A CT signal x(t), which is non-zero only over the time interval, t = [-2,3] is applied to an LTIC system with impulse response h(t). The output y(t) is observed to be non-zero only over the time interval t = [-5,6]. Determine the time interval in which the impulse response h(t) of the system is possibly non-zero.

I understand how to find the output given the input and impulse response h(t) with the convolution integral either through integration or the graphical method, but I can't figure out how you can find out the impulse response given just this information. Am I just suppose to guess?

Answer 1

Hint: I guess you realize that you don't need to find the impulse response, but you just need to find the interval where it is possibly non-zero. From your experience with convolution you probably know that the length of the result is the sum of the lengths of the two convolved functions. In your example, the length of the result is $6-(-5)=11$, and the length of the input signal is $3-(-2)=5$. This means that the length of the impulse response is $11-5=6$. Now you just need to find out where it starts. In order to do this draw a (simple) signal between $-2$ and $3$ and graphically convolve it with a (simple) signal of length $6$. Look at the interval where the result is (possibly) non-zero.
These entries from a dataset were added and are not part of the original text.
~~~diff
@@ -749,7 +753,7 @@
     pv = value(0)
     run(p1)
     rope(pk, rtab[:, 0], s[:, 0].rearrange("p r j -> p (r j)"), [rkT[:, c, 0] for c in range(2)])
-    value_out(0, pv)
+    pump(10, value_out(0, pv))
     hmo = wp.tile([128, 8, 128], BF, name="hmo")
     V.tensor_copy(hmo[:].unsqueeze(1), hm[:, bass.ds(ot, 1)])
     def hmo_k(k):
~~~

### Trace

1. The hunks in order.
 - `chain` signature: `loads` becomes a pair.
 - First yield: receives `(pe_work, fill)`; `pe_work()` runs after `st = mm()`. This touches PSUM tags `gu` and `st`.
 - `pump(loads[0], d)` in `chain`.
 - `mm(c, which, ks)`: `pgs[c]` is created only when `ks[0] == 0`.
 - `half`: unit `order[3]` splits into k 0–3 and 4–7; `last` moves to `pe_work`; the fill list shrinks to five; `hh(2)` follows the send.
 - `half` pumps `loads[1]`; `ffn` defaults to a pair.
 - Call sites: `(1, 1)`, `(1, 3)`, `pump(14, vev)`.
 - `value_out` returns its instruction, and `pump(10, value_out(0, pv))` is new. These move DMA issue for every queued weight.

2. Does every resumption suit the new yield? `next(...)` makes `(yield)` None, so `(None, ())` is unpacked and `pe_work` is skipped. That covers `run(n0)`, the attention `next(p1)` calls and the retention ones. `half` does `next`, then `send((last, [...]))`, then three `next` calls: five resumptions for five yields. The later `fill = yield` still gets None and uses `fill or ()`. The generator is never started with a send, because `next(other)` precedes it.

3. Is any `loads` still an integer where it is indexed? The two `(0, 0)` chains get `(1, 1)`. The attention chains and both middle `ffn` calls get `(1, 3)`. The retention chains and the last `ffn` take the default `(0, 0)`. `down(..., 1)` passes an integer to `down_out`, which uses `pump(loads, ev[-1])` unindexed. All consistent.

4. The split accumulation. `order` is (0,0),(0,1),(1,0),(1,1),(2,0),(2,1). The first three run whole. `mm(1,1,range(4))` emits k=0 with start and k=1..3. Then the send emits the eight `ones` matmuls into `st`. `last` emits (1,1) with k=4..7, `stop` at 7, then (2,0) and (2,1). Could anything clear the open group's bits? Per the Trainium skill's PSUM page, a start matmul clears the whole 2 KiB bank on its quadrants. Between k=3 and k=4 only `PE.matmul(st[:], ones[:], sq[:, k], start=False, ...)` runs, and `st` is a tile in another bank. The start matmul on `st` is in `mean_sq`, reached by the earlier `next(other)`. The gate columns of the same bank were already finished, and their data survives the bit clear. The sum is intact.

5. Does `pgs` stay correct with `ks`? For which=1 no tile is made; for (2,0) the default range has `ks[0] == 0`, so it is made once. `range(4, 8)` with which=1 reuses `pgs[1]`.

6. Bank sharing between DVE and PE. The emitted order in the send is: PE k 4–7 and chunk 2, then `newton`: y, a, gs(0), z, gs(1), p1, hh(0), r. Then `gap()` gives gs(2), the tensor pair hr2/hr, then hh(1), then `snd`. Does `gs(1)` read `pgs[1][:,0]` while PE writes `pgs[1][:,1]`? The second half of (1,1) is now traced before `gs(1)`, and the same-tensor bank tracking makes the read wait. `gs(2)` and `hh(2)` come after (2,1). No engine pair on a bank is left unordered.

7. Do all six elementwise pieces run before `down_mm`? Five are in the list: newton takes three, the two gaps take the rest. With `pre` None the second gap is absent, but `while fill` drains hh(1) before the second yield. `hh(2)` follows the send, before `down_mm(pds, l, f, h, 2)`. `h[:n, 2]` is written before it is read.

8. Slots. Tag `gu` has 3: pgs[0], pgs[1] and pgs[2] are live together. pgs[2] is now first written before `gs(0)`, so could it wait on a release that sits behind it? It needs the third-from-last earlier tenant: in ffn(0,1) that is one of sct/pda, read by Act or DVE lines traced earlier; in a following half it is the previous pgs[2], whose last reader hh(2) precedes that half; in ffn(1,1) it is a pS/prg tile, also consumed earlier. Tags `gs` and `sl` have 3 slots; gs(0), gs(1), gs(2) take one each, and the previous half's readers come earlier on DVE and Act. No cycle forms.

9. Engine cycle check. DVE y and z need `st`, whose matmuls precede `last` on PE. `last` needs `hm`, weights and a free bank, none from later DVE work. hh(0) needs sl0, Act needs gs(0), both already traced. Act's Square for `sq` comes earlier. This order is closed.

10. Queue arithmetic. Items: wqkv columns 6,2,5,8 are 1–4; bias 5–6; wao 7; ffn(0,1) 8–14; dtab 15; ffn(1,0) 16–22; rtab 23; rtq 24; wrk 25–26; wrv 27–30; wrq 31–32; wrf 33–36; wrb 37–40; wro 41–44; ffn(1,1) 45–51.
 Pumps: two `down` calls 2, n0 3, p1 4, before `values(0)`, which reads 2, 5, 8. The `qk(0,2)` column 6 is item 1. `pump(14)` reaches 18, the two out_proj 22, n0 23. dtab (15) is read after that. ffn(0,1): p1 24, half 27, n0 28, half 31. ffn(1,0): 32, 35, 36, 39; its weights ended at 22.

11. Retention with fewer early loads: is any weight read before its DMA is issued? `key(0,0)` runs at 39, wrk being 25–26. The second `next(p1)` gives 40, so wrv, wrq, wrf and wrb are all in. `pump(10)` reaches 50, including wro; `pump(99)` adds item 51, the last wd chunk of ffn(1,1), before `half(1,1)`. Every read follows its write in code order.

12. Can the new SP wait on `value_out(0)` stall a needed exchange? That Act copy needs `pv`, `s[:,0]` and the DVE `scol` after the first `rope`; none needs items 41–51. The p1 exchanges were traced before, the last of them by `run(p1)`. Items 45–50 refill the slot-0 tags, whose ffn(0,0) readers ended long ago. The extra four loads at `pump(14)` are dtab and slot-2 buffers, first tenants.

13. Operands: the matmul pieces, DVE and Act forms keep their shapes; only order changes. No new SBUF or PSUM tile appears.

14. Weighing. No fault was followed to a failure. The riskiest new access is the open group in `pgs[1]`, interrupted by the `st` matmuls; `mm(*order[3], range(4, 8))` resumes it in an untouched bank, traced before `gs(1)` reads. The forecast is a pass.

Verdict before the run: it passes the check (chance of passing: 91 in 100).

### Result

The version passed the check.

From this little experiment you will be able to find out where $h(t)$ needs to start to get the desired non-zero interval of the output signal.

Answer 2

Hint: note that $$ y(t) = \int_{-\infty}^\infty x(\tau)h(t-\tau)\,d\tau $$ For what values of $t$ can we guarantee that the product $x(\tau)h(t-\tau)$ is equal to zero for all values of $\tau$? That is, for what values of $t$ can we guarantee that, for every $\tau$, either $x(\tau) = 0$ or $h(t-\tau) = 0$?.

Answer 3

I will use the convolution theorem as $x(t)$ is non zero within t = [-2,3]. $x(t)*h(t)=y(t)$, from the convolution theorem: convolution in time domain (your case) and multiplication in frequency domain; imply: $\mathcal{F}\big\{x(t)*h(t)\big\}=\mathcal{F}\big\{x(t)\big\}\times\mathcal{F}\big\{h(t)\big\}$ then $h(t)=\mathcal{F}^{-1}\Bigg\{\frac{\mathcal{F}\big\{y(x)\big\}}{\mathcal{\mathcal{F}\big\{x(x)\big\}}}\Bigg\}$. $\mathcal{F}$ is the Fourier transform and $\mathcal{F}^{-1}$ its inverse.